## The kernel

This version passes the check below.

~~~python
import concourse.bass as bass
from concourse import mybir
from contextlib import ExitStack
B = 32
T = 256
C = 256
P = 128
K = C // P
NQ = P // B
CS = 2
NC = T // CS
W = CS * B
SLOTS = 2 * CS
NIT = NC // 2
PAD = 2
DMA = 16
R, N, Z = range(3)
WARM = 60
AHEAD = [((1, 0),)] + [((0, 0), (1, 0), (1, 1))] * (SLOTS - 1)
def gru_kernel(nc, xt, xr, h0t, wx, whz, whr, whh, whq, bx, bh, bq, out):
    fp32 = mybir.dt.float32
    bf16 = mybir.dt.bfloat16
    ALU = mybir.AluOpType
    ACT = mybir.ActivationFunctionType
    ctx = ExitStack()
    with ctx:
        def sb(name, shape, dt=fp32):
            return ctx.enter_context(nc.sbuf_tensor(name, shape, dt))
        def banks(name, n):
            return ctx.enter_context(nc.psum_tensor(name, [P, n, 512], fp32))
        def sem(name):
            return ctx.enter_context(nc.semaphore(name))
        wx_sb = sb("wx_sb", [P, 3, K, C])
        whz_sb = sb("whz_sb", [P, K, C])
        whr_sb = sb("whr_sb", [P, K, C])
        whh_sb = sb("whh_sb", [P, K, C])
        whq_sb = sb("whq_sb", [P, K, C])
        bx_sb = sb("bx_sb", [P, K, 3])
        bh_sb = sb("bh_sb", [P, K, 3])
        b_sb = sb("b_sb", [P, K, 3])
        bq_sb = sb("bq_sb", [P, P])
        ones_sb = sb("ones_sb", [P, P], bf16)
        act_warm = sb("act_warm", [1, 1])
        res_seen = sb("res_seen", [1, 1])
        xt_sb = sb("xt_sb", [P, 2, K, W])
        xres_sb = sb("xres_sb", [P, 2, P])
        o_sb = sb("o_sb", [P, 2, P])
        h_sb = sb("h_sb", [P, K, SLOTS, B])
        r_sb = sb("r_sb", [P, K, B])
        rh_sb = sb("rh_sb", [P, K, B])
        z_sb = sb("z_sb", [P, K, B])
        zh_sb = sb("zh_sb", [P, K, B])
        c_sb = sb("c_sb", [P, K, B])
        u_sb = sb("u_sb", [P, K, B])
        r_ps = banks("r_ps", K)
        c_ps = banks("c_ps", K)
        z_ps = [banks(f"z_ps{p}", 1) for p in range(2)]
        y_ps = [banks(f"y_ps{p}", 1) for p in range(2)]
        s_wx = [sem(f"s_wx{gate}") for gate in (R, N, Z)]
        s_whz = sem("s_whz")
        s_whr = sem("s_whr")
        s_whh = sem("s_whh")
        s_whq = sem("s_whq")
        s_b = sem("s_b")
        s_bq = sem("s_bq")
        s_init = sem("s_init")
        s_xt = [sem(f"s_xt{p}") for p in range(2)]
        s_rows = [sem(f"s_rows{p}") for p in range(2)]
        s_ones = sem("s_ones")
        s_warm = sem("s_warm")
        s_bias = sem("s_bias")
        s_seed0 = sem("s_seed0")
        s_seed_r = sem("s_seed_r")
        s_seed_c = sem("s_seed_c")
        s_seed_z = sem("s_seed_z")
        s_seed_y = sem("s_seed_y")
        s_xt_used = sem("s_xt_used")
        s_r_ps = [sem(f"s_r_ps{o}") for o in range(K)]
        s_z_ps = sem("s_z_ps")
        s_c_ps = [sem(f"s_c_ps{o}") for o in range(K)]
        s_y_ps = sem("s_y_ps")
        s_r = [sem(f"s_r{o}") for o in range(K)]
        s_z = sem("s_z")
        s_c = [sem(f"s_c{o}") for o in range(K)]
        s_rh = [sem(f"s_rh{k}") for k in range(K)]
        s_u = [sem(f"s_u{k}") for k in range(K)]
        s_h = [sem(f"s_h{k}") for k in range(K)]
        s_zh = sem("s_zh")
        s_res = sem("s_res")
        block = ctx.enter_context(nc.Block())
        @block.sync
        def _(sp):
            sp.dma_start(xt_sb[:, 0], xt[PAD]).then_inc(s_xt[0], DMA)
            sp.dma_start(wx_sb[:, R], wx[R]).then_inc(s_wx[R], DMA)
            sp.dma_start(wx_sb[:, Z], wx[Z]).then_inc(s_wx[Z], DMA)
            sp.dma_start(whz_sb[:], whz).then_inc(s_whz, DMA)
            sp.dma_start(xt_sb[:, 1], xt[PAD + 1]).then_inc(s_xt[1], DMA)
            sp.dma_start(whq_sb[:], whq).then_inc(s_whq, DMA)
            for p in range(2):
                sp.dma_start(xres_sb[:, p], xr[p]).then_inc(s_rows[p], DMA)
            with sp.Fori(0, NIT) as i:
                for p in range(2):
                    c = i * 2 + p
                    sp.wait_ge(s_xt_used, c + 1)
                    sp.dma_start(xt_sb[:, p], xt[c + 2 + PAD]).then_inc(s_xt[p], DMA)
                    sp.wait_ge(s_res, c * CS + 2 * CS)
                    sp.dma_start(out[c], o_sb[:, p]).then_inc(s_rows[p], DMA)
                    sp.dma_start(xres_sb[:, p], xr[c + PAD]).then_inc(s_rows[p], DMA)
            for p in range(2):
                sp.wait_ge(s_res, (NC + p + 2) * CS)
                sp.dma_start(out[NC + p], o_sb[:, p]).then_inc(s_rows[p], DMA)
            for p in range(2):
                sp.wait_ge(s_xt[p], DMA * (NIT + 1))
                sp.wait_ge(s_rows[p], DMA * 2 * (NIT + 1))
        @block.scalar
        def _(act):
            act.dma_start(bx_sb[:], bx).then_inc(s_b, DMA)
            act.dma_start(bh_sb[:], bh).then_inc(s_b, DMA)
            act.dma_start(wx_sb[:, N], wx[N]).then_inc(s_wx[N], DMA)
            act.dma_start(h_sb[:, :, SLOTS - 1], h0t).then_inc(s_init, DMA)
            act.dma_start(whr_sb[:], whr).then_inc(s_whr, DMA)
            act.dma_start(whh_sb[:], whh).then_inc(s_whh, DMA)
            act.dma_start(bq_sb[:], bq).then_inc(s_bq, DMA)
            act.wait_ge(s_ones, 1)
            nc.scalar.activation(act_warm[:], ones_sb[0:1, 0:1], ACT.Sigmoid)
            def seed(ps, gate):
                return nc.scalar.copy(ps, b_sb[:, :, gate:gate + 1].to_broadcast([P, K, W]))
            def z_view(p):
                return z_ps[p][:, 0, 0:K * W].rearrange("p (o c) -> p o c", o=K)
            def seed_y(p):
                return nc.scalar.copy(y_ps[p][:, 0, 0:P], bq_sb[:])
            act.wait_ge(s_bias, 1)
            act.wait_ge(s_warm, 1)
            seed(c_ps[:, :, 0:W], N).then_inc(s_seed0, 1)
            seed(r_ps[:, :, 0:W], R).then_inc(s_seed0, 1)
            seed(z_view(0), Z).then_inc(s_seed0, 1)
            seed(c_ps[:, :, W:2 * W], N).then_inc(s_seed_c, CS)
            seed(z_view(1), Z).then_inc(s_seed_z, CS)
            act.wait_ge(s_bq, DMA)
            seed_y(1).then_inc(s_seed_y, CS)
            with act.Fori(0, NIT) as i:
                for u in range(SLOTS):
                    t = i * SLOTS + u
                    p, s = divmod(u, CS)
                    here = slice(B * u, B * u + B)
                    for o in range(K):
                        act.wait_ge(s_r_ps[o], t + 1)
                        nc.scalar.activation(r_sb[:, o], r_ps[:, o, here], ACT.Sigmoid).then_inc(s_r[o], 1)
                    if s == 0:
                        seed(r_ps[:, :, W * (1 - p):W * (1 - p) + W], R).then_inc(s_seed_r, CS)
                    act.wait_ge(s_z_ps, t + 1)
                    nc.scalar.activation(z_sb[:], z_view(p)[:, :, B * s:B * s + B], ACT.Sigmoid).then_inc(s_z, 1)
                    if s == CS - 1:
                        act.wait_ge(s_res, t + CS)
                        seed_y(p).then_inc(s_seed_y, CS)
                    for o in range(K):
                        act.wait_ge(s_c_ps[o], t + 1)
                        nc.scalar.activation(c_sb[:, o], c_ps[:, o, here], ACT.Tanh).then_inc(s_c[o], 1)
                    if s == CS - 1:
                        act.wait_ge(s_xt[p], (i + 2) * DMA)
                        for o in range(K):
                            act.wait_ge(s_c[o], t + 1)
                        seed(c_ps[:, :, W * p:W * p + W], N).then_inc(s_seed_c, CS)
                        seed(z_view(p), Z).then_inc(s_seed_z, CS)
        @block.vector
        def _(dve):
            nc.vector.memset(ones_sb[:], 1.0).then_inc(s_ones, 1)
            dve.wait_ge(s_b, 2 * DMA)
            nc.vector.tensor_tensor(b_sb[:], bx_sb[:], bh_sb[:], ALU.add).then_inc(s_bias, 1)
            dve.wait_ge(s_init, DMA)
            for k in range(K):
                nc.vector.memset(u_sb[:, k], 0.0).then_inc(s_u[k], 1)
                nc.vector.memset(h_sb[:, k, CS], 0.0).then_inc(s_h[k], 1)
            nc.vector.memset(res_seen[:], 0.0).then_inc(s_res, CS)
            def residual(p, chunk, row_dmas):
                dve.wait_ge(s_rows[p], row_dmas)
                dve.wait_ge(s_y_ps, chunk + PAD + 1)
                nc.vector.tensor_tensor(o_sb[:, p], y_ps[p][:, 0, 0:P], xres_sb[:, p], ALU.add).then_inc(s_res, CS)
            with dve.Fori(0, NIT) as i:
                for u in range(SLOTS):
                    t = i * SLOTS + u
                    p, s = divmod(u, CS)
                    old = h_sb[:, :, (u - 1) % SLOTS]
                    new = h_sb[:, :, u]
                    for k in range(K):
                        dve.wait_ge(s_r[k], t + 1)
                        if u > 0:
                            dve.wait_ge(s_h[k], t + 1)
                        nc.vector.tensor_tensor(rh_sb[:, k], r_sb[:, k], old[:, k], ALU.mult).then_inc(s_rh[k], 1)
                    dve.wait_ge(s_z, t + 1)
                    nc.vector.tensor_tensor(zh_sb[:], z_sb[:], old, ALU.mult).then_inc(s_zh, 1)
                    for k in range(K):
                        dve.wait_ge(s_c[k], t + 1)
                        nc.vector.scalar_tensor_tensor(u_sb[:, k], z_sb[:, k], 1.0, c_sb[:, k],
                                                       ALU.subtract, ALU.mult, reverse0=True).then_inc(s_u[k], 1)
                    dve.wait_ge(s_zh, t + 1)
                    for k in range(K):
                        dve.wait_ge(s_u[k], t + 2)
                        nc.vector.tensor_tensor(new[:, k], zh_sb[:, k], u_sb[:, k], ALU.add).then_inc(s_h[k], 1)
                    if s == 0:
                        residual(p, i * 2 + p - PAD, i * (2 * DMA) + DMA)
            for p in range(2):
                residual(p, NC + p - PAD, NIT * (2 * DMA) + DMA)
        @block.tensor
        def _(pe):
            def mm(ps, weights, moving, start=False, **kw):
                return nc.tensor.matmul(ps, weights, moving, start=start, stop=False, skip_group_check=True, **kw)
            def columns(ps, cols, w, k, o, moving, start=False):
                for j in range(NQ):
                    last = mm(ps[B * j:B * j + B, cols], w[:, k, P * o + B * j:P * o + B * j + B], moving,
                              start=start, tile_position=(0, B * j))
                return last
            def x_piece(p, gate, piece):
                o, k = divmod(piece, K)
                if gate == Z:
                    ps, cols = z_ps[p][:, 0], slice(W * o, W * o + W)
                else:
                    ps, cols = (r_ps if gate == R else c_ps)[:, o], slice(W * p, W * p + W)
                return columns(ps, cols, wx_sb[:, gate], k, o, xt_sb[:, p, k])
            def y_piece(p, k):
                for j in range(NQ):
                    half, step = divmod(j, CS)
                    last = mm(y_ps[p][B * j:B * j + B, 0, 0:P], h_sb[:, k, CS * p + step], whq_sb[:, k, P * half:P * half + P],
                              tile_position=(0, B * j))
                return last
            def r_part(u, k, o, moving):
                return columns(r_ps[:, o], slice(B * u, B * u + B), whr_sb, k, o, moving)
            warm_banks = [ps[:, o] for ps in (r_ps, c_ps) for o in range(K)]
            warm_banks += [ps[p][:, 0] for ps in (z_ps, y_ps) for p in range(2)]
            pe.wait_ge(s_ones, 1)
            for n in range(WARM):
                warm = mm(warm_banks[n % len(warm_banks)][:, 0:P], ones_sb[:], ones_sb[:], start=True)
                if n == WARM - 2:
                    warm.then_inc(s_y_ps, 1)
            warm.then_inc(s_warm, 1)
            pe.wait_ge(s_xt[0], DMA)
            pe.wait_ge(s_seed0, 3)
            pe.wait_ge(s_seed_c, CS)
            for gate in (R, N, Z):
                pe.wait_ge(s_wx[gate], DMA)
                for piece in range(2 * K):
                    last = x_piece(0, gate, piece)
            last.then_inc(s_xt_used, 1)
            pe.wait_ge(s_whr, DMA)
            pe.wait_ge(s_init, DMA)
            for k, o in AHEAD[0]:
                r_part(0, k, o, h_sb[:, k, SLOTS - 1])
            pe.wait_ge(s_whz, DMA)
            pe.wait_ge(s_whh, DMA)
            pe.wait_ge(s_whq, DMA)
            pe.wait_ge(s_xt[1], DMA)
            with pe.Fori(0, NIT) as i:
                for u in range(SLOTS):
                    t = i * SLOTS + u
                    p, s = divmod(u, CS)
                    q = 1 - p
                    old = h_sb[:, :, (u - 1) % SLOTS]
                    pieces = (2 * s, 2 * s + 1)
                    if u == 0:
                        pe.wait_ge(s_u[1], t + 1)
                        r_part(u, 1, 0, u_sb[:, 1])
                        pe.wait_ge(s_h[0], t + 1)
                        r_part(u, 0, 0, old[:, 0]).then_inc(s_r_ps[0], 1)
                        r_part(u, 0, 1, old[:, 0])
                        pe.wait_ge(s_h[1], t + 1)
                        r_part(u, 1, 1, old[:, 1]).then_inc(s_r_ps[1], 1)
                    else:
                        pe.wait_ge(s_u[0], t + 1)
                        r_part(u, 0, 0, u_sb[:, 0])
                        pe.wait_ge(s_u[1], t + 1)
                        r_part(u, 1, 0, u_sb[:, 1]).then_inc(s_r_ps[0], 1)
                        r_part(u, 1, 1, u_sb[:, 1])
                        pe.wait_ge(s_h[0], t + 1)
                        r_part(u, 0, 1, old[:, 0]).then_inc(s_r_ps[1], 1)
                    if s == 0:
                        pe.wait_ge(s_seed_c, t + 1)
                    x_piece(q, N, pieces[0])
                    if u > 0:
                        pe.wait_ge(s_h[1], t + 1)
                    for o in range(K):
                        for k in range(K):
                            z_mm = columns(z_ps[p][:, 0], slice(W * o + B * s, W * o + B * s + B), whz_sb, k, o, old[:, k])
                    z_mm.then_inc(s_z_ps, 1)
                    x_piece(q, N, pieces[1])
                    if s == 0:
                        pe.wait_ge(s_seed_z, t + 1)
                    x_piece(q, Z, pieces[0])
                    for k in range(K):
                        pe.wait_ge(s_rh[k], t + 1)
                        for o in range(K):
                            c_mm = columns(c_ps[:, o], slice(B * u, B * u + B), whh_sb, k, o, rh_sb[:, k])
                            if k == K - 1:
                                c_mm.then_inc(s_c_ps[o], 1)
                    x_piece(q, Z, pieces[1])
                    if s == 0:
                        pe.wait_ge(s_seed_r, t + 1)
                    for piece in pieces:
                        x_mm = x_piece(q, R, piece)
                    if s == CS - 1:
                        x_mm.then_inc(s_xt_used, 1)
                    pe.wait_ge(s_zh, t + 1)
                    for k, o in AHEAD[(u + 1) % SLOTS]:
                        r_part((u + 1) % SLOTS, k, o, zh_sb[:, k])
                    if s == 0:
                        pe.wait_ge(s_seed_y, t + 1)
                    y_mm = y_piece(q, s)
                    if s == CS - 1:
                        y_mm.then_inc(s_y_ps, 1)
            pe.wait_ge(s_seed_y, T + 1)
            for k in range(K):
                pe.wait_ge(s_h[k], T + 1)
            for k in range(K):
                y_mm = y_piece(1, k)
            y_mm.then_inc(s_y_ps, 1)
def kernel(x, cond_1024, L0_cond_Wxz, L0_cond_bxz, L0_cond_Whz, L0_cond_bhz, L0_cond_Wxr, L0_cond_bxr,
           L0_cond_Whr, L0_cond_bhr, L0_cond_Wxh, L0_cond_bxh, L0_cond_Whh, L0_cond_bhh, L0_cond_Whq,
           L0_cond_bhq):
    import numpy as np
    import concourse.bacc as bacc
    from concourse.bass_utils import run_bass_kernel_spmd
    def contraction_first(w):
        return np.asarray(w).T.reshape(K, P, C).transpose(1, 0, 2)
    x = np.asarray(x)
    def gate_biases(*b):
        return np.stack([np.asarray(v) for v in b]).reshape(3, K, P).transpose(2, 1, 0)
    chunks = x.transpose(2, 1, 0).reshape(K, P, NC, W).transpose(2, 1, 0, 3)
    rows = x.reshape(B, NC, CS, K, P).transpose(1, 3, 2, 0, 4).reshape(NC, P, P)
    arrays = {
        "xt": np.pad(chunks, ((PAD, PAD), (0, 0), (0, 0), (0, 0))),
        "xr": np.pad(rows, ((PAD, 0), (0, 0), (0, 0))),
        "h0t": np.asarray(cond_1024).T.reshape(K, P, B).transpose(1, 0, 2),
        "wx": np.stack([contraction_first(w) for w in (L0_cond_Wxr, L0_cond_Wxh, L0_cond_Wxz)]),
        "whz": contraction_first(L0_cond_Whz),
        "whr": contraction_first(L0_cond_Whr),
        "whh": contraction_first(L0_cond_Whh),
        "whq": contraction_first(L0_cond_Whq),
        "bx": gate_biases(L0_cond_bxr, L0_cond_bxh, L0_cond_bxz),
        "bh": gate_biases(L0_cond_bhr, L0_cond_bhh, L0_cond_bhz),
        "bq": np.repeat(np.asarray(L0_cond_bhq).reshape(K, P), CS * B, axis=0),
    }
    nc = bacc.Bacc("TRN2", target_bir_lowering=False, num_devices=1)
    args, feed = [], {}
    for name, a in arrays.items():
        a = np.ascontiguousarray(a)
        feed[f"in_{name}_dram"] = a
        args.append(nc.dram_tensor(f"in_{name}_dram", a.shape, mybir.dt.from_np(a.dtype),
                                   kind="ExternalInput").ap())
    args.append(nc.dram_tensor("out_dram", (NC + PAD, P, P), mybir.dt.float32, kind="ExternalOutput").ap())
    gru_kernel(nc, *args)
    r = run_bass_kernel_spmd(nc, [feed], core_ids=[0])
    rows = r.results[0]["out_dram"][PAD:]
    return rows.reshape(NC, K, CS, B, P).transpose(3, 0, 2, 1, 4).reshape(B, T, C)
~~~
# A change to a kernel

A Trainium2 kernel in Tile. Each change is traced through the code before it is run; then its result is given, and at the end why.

*TASK TO CARRY OUT:*
Begin at the line above that has "last = mm(ps[B" and stop after the line that has "warm.then_inc(s_y_ps, 1)", copying each line exactly and adding nothing else.

*YOUR SOLUTION:*
                    last = mm(ps[B * j:B * j + B, cols], w[:, k, P * o + B * j:P * o + B * j + B], moving,
                              start=start, tile_position=(0, B * j))
                return last
            def x_piece(p, gate, piece):
                o, k = divmod(piece, K)
                if gate == Z:
                    ps, cols = z_ps[p][:, 0], slice(W * o, W * o + W)
                else:
                    ps, cols = (r_ps if gate == R else c_ps)[:, o], slice(W * p, W * p + W)
                return columns(ps, cols, wx_sb[:, gate], k, o, xt_sb[:, p, k])
            def y_piece(p, k):
                for j in range(NQ):
                    half, step = divmod(j, CS)
                    last = mm(y_ps[p][B * j:B * j + B, 0, 0:P], h_sb[:, k, CS * p + step], whq_sb[:, k, P * half:P * half + P],
                              tile_position=(0, B * j))
                return last
            def r_part(u, k, o, moving):
                return columns(r_ps[:, o], slice(B * u, B * u + B), whr_sb, k, o, moving)
            warm_banks = [ps[:, o] for ps in (r_ps, c_ps) for o in range(K)]
            warm_banks += [ps[p][:, 0] for ps in (z_ps, y_ps) for p in range(2)]
            pe.wait_ge(s_ones, 1)
            for n in range(WARM):
                warm = mm(warm_banks[n % len(warm_banks)][:, 0:P], ones_sb[:], ones_sb[:], start=True)
                if n == WARM - 2:
                    warm.then_inc(s_y_ps, 1)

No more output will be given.